新季如意
that’s roughly what it means i think. it’s the one most significant cny greeting i know in teochew, and it’s the one that i remind myself to say to my grandparents on the first day of the new year, just after i wash up but just before i change into my bright new clothes and check that everything is laid out for the guests to arrive.
this year i didn’t get to say that, because on the first day of cny i woke up in hospital after a night’s stay at the observation ward. it was a rather unusual cny, but it turned out to be good nonetheless. granted that my reunion dinner was saline solution through a tube, and my mum and sis had theirs at the NUH canteen, we had a make-up reunion lunch later on, albeit in the midst of some duress too.
this was the year i wanted to learn to see cny anew and to appreciate it again. along the way i forgot why i had developed such strong feelings against it, until i read an old blog post and realised that many things had happened over this period some years back before. but this year i also had many happy images of what this season could mean, from the happy memories a friend has of cny. this year, there was also the consciousness that there is a group of us who are eager to play our part in our family well, and who are all supporting one another in thoughts and prayers. this year’s cny was also very much about the bigger family i have, in bethany and more recently, in school. i was very drowsy while i was sick, very uncomfortable in part, very ashamed in part, very tired most parts. but in the midst of that came messages that sent the presence of people i love, and it was okay after all.
this year’s cny week also continued unusually. i missed the dreariness of returning to school early 初三 morning, because i was still on mc. when i got back the next day, i walked into a burst of very affectionate, very concerned, very lovable friends, and i was happy to be back. but after that was the news that ah gong has been admitted, because the bleeding had not stopped.
every year we count our ang pows after the second day, because that’s when most of the activity ends. people always give brand new notes over cny, sometimes even with running serial numbers. but every year, i get one ang pow that is most special to me. it’ll always come crumpled, like a lot of effort went into preparing and delivering it. there will be a fifty ringgit note inside, old and rumply, and it’ll be pushed barely folded into a red packet that looks used. i don’t always get it first hand, but i’ll know always that this is the ang pow from ah gong. i know he gives us more than he gives his other grandchildren, and i know he gives us generously, and i know he gives us deliberately, first tottering to his drawer, then feeling for his special box, undo the rubber band, feel for the few red packets he has there, then pick out the fifty ringgit notes he has specially set aside, and put one into each packet, three packets in all. then he keeps these three packets in his zipped pants pocket, so that whichever of us comes by his room first, he can call out to and pass all three packets to.

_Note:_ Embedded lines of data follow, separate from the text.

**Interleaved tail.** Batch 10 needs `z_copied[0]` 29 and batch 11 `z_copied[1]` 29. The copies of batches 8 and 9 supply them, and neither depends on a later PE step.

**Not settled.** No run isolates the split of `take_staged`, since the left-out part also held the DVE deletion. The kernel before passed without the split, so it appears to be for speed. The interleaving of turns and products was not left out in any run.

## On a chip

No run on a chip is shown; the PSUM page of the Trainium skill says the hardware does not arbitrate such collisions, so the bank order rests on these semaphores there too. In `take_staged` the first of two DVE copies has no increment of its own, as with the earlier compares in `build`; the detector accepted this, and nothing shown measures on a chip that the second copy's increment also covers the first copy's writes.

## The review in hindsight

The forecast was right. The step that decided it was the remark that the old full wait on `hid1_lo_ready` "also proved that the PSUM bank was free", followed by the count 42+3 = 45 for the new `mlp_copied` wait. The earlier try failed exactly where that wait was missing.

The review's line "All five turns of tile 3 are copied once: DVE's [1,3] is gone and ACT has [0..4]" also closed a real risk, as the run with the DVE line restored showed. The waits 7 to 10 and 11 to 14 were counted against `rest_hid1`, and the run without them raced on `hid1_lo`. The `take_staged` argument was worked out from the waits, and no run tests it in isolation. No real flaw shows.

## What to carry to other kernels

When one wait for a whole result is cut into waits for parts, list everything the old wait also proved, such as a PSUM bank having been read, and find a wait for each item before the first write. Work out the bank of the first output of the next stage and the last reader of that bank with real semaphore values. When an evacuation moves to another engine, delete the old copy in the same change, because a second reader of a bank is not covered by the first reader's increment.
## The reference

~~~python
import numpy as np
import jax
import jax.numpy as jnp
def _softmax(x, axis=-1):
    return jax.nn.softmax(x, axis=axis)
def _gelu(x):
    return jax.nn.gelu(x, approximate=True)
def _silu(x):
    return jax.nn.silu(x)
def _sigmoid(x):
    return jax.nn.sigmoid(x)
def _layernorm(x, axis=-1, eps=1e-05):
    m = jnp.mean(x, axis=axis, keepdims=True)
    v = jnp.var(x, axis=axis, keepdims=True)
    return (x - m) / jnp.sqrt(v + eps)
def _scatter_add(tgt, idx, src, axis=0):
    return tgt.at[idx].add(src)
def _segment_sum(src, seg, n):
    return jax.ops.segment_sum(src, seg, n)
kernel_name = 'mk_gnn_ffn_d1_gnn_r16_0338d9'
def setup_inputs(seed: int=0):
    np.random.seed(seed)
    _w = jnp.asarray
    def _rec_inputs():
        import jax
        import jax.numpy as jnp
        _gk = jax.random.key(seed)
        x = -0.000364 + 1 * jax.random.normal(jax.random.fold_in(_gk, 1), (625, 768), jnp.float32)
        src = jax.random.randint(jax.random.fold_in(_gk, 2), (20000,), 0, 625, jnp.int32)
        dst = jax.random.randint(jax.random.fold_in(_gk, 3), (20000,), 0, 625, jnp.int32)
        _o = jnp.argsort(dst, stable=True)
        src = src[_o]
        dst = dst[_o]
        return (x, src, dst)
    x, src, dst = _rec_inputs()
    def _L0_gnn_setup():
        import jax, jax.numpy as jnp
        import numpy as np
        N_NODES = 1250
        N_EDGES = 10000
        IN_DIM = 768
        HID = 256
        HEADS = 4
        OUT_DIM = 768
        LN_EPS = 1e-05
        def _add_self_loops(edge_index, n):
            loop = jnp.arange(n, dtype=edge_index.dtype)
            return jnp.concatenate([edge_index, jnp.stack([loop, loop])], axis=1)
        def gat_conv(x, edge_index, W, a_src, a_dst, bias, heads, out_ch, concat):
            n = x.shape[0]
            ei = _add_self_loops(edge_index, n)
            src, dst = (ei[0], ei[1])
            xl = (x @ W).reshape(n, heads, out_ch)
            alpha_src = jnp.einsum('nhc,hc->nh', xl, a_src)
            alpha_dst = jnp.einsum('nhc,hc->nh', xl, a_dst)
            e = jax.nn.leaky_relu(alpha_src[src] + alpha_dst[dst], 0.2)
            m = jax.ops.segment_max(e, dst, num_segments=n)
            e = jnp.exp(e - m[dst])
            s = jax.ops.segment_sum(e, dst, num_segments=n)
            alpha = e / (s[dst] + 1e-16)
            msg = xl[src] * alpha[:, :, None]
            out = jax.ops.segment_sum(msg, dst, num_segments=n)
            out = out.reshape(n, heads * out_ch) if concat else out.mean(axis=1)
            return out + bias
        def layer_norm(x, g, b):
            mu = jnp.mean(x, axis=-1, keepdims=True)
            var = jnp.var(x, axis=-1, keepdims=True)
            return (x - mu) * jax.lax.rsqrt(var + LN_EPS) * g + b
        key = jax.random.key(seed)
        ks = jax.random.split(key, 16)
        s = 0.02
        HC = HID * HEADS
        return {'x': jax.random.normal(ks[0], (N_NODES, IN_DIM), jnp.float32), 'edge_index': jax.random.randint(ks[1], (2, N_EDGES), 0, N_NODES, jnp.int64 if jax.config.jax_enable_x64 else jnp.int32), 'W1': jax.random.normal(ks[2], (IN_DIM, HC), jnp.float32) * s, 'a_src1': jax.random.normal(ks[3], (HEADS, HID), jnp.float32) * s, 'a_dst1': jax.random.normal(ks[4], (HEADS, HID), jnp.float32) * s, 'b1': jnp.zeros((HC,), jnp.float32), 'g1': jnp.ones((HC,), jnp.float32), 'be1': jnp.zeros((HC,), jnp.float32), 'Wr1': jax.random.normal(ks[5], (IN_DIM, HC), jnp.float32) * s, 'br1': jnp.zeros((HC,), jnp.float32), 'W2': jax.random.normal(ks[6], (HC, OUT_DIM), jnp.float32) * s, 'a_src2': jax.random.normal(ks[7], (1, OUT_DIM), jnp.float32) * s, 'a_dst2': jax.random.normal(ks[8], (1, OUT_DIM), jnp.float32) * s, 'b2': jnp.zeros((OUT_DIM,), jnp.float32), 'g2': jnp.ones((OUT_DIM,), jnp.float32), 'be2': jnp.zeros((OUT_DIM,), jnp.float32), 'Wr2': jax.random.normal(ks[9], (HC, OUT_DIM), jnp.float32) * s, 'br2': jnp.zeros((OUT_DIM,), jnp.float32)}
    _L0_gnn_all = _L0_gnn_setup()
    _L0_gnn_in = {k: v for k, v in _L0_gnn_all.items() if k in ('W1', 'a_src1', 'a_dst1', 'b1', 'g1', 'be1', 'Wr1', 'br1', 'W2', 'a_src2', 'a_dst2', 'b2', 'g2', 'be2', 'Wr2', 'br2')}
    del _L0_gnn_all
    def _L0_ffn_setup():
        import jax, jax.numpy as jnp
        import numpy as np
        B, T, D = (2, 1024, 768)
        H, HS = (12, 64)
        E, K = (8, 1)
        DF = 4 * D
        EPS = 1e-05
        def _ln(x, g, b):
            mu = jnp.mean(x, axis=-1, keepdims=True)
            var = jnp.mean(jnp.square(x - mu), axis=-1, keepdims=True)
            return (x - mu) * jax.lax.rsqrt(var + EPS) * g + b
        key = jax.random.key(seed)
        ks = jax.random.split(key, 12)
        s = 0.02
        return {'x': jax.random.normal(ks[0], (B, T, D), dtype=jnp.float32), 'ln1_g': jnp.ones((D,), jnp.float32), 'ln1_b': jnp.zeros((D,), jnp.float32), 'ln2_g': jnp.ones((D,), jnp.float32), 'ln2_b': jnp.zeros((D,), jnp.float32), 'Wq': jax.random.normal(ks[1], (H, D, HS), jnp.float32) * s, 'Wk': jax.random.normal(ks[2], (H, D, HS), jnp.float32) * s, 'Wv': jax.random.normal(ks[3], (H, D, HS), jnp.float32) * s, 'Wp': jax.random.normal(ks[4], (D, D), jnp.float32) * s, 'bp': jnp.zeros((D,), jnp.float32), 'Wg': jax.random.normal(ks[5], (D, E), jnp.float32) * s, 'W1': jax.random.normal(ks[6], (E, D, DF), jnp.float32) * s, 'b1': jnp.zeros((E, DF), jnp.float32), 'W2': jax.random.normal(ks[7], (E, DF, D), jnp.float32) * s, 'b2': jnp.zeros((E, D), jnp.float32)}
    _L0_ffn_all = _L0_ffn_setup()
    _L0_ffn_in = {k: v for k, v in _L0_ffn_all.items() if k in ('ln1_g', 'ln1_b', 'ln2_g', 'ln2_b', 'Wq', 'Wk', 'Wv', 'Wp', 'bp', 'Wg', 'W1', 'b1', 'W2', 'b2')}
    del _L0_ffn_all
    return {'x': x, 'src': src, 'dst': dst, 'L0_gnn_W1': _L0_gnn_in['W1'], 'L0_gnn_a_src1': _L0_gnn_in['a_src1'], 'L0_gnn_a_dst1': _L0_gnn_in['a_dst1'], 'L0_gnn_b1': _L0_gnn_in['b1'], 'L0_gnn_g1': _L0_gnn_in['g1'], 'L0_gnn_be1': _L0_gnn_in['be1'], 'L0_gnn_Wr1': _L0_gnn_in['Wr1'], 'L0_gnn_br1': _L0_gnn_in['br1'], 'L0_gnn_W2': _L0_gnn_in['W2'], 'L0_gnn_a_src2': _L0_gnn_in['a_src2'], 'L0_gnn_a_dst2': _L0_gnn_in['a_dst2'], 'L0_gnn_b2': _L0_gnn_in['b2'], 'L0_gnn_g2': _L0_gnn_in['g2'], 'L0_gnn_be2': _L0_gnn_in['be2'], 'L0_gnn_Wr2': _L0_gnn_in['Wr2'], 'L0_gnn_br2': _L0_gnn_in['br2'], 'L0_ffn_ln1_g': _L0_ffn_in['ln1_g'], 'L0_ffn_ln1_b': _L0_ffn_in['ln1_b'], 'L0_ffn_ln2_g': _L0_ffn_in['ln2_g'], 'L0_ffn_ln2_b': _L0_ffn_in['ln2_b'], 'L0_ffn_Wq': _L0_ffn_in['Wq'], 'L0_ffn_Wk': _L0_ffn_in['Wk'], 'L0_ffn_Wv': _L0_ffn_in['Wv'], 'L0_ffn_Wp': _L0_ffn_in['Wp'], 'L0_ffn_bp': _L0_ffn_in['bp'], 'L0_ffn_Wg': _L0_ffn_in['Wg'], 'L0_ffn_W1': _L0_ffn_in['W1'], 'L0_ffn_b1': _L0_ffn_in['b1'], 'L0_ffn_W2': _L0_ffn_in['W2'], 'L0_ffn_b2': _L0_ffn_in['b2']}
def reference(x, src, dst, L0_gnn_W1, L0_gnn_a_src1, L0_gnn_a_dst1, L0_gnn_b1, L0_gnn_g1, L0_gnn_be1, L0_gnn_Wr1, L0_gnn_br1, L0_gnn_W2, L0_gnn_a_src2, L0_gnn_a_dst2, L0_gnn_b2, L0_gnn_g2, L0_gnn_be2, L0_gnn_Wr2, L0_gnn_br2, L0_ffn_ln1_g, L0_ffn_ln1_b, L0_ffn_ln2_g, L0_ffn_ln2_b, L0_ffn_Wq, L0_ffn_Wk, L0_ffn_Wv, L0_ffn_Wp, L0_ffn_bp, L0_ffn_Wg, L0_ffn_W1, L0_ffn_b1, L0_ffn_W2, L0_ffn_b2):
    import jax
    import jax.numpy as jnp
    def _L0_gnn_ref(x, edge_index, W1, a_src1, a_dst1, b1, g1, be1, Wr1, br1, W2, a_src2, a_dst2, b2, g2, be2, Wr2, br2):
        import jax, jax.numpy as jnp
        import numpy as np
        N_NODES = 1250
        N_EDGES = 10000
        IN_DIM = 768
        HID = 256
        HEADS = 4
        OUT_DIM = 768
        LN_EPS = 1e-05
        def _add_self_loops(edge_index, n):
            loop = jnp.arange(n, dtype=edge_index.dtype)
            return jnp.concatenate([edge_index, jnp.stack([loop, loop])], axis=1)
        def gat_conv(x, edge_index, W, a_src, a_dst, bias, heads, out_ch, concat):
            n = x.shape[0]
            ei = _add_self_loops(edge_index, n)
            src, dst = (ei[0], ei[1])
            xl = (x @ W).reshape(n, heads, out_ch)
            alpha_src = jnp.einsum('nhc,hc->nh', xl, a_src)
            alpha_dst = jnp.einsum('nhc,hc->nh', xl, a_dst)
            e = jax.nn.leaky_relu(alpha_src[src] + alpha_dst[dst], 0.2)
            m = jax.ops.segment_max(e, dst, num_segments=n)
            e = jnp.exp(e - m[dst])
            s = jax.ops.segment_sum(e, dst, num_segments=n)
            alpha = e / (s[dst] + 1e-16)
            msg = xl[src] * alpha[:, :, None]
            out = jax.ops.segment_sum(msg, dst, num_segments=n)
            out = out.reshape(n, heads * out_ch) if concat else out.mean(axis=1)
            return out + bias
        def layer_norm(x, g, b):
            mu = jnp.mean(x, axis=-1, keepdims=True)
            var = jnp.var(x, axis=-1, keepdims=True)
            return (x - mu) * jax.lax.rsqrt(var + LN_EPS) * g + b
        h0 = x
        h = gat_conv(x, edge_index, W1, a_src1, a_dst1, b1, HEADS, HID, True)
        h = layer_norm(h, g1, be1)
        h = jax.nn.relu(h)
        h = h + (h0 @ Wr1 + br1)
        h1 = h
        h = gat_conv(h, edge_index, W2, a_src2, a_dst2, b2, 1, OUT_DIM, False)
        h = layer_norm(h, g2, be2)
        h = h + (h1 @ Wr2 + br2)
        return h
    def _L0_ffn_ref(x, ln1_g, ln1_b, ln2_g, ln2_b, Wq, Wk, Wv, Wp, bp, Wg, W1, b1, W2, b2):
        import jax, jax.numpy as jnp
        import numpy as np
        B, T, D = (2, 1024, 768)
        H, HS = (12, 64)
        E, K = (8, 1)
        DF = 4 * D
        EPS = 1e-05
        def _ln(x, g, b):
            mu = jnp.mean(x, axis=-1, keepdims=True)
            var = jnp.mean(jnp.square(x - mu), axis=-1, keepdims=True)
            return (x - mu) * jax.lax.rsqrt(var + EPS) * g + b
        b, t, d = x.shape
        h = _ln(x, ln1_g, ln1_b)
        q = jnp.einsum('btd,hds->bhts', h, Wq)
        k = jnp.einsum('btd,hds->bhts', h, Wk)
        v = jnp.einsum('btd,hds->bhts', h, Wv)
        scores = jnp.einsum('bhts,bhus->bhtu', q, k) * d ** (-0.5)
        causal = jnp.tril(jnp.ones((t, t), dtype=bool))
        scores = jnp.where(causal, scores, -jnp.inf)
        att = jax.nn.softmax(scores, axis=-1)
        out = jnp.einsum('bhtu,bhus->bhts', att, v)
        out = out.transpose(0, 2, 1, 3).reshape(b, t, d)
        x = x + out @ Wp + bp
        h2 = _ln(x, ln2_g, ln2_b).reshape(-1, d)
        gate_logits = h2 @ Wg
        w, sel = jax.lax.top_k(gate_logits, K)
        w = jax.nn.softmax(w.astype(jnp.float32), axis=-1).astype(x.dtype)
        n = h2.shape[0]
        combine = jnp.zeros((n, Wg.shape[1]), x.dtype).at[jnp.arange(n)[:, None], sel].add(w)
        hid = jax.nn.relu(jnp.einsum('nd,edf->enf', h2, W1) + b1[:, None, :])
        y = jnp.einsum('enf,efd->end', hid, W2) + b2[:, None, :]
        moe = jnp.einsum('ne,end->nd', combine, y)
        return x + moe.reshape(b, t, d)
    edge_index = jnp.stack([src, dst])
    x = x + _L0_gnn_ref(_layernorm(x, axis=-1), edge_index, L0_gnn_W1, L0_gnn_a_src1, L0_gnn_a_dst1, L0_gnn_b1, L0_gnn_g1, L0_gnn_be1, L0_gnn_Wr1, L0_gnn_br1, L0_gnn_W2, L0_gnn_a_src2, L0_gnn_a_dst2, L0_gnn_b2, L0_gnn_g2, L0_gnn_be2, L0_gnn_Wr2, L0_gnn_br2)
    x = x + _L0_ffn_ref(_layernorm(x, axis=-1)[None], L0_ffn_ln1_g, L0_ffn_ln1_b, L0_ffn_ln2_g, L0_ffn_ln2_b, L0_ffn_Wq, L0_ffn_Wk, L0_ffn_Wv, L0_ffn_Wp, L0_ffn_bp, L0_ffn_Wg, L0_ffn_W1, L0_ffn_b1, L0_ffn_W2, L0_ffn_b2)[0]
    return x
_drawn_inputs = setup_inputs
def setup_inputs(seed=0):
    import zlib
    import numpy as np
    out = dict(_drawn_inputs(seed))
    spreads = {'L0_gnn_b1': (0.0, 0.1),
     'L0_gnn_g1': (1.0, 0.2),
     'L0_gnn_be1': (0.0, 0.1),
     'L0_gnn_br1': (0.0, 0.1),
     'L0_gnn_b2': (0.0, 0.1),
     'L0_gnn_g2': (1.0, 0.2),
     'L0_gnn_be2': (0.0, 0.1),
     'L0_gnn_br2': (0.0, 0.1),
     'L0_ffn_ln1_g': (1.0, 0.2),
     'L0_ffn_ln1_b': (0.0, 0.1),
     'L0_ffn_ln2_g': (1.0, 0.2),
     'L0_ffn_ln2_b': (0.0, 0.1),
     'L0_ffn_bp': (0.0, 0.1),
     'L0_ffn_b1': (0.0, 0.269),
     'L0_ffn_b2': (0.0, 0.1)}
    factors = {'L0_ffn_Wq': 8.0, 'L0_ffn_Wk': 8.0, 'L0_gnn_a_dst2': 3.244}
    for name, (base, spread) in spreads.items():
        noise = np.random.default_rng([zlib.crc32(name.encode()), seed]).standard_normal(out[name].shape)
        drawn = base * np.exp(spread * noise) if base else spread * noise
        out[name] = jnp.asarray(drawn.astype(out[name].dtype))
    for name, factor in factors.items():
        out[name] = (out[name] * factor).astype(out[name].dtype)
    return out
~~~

every year when we count our red packets, we decide what to do with the money, check that the packets are empty, then throw the packets away. every year i pick out the crumpled one that ah gong gives and secretly keep it, just like i used to secretly keep every scrap of memory that reminds me of what made me feel safe as a child.
but there are some things that just cannot be kept. squeezing into the lift to visit ah gong when visiting hours began, my handphone got pick-pocketed. it’s the first time i’ve ever lost anything valuable, and it’s the first time i’ve ever been pick-pocketed. i didn’t even realise it till later. with my phone i also lost my photographs, and many nice messages that i’d wanted to keep. some of the nicest messages that captured very precious moments.
maybe it’s okay. maybe there are other ways of remembering, other ways of keeping. maybe it’s even better not to rely on tangible things like that. maybe some things just cannot be captured. maybe some people leave in us (w)holes far deeper than words or pictures can trigger.
it has been an unusual new spring, new season. but to everything there is a season, a time for every purpose under heaven. and He has made everything beautiful in its time.